When people search "SS disability," they're usually asking about one of the federal government's two major disability programs — most often Social Security Disability Insurance (SSDI). Both SSDI and the related program Supplemental Security Income (SSI) fall under the Social Security Administration (SSA), which is why the terms get mixed together. But they're built on different foundations, serve different populations, and follow different rules.
SSDI is an earned benefit. You qualify based on your work history — specifically, the number of work credits you've accumulated through years of paying Social Security taxes. Think of it as disability insurance you've been paying into throughout your career. The benefit amount you'd receive is calculated from your lifetime earnings record, not your current income or assets.
SSI is a needs-based program. It's designed for people with limited income and resources who are disabled, blind, or aged 65 and older — regardless of their work history. Benefit amounts are set by federal standard rates (which adjust annually) rather than earnings records.
Many people qualify for both simultaneously, a status called dual eligibility. Others qualify for only one. The distinction matters because the programs have different payment structures, medical review processes, and health insurance connections.

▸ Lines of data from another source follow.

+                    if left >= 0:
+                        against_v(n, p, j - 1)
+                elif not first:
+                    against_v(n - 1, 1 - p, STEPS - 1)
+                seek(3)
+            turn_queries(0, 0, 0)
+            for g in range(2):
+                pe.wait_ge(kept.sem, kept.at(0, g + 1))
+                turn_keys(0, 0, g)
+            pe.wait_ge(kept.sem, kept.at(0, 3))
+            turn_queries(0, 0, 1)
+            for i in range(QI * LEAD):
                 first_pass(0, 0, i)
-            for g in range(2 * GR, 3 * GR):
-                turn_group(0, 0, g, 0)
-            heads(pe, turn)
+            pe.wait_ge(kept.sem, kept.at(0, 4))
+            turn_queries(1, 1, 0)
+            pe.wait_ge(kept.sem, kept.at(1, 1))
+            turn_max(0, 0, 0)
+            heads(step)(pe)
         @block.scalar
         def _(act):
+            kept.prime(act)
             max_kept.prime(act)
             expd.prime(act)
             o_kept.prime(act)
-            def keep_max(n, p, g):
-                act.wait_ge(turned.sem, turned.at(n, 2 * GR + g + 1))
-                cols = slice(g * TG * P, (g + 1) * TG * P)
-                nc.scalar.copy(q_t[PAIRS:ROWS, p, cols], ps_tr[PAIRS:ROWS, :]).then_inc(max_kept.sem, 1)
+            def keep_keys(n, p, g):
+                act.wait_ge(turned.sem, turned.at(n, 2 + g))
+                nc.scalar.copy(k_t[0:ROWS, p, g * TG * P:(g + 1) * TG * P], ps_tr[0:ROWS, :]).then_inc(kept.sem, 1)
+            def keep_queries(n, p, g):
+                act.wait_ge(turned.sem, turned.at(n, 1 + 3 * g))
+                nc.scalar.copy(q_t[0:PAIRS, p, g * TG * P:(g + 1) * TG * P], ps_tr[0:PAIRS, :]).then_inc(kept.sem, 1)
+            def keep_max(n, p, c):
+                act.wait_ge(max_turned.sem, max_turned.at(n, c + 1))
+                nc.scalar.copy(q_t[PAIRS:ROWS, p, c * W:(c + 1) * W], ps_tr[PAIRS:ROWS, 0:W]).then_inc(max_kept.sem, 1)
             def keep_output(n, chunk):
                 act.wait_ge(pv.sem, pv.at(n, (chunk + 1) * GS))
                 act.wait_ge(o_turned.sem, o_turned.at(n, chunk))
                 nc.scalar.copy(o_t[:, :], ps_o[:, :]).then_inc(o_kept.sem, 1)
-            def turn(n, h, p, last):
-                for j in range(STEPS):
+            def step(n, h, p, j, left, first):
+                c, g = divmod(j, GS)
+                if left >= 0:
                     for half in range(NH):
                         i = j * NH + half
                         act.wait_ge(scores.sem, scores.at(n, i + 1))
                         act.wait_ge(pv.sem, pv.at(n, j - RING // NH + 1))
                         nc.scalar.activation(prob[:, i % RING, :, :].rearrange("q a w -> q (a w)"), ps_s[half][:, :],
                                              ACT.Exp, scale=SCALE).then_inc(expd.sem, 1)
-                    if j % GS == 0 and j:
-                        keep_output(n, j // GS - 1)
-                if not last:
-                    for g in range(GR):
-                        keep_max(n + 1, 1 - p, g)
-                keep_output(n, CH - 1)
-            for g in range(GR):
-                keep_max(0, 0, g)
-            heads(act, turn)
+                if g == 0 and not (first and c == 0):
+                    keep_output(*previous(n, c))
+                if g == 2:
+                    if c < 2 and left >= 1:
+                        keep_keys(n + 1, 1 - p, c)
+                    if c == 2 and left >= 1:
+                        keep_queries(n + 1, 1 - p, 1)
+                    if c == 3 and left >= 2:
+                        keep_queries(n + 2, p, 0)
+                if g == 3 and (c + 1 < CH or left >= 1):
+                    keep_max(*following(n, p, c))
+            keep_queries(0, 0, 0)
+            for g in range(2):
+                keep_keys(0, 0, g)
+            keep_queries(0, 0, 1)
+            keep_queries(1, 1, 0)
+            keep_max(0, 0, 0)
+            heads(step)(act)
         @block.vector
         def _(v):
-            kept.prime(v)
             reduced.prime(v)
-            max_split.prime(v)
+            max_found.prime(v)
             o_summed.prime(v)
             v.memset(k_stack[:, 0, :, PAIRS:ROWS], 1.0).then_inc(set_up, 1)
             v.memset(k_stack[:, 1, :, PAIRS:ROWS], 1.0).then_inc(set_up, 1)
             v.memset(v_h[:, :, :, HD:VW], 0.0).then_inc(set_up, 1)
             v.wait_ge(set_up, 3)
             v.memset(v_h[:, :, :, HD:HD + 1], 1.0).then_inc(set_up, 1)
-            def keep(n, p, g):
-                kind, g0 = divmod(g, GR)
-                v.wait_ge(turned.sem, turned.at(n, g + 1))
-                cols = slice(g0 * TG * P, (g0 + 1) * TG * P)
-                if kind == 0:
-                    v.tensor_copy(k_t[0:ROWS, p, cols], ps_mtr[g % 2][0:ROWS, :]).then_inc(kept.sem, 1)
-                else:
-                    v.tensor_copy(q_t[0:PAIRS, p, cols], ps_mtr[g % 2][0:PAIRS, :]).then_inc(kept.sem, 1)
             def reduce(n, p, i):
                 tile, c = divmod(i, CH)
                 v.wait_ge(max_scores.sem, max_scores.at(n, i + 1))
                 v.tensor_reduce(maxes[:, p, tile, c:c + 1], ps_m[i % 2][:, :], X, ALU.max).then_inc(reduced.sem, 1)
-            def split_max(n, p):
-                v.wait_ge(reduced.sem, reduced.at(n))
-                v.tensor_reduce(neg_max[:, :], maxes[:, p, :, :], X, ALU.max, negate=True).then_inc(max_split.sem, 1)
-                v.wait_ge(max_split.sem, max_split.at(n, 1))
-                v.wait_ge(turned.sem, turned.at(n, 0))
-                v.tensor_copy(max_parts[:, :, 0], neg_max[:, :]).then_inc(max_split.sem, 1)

To receive SSDI, you generally need to meet two separate tests:
1. The work credits test — You must have worked long enough and recently enough in jobs covered by Social Security. Credits are earned based on annual income, with a maximum of four credits per year. The exact number of credits required depends on your age at the time you became disabled. Younger workers need fewer credits; older workers need more.
2. The medical test — The SSA must determine that you have a medically determinable impairment that prevents you from engaging in Substantial Gainful Activity (SGA) — meaning you can't perform meaningful work above a certain earnings threshold. That threshold adjusts each year. In 2024, SGA is $1,550 per month for most applicants ($2,590 for those who are blind).
The medical evaluation doesn't just ask whether you have a diagnosis. It examines your Residual Functional Capacity (RFC) — what you can still do despite your limitations — and whether there's any work in the national economy you could reasonably perform given your age, education, and work history.
The SSA uses a standardized five-step process to decide disability claims:
| Step | Question Asked |
|---|---|
| 1 | Are you working above SGA? |
| 2 | Is your condition severe? |
| 3 | Does your condition meet or equal a listed impairment? |
| 4 | Can you do your past work? |
| 5 | Can you do any other work that exists in the national economy? |
If the SSA can say "yes, you can work" at any step, the claim is denied. A claim can be approved at Step 3 (if your condition matches one of the SSA's Listing of Impairments) or at Step 5, where age, education, and skills become especially important.
Initial SSDI applications are reviewed by Disability Determination Services (DDS) — state agencies working under federal guidelines. Most initial claims are denied. Applicants who are denied can request Reconsideration, which is a fresh review. If that's denied, the next stage is a hearing before an Administrative Law Judge (ALJ).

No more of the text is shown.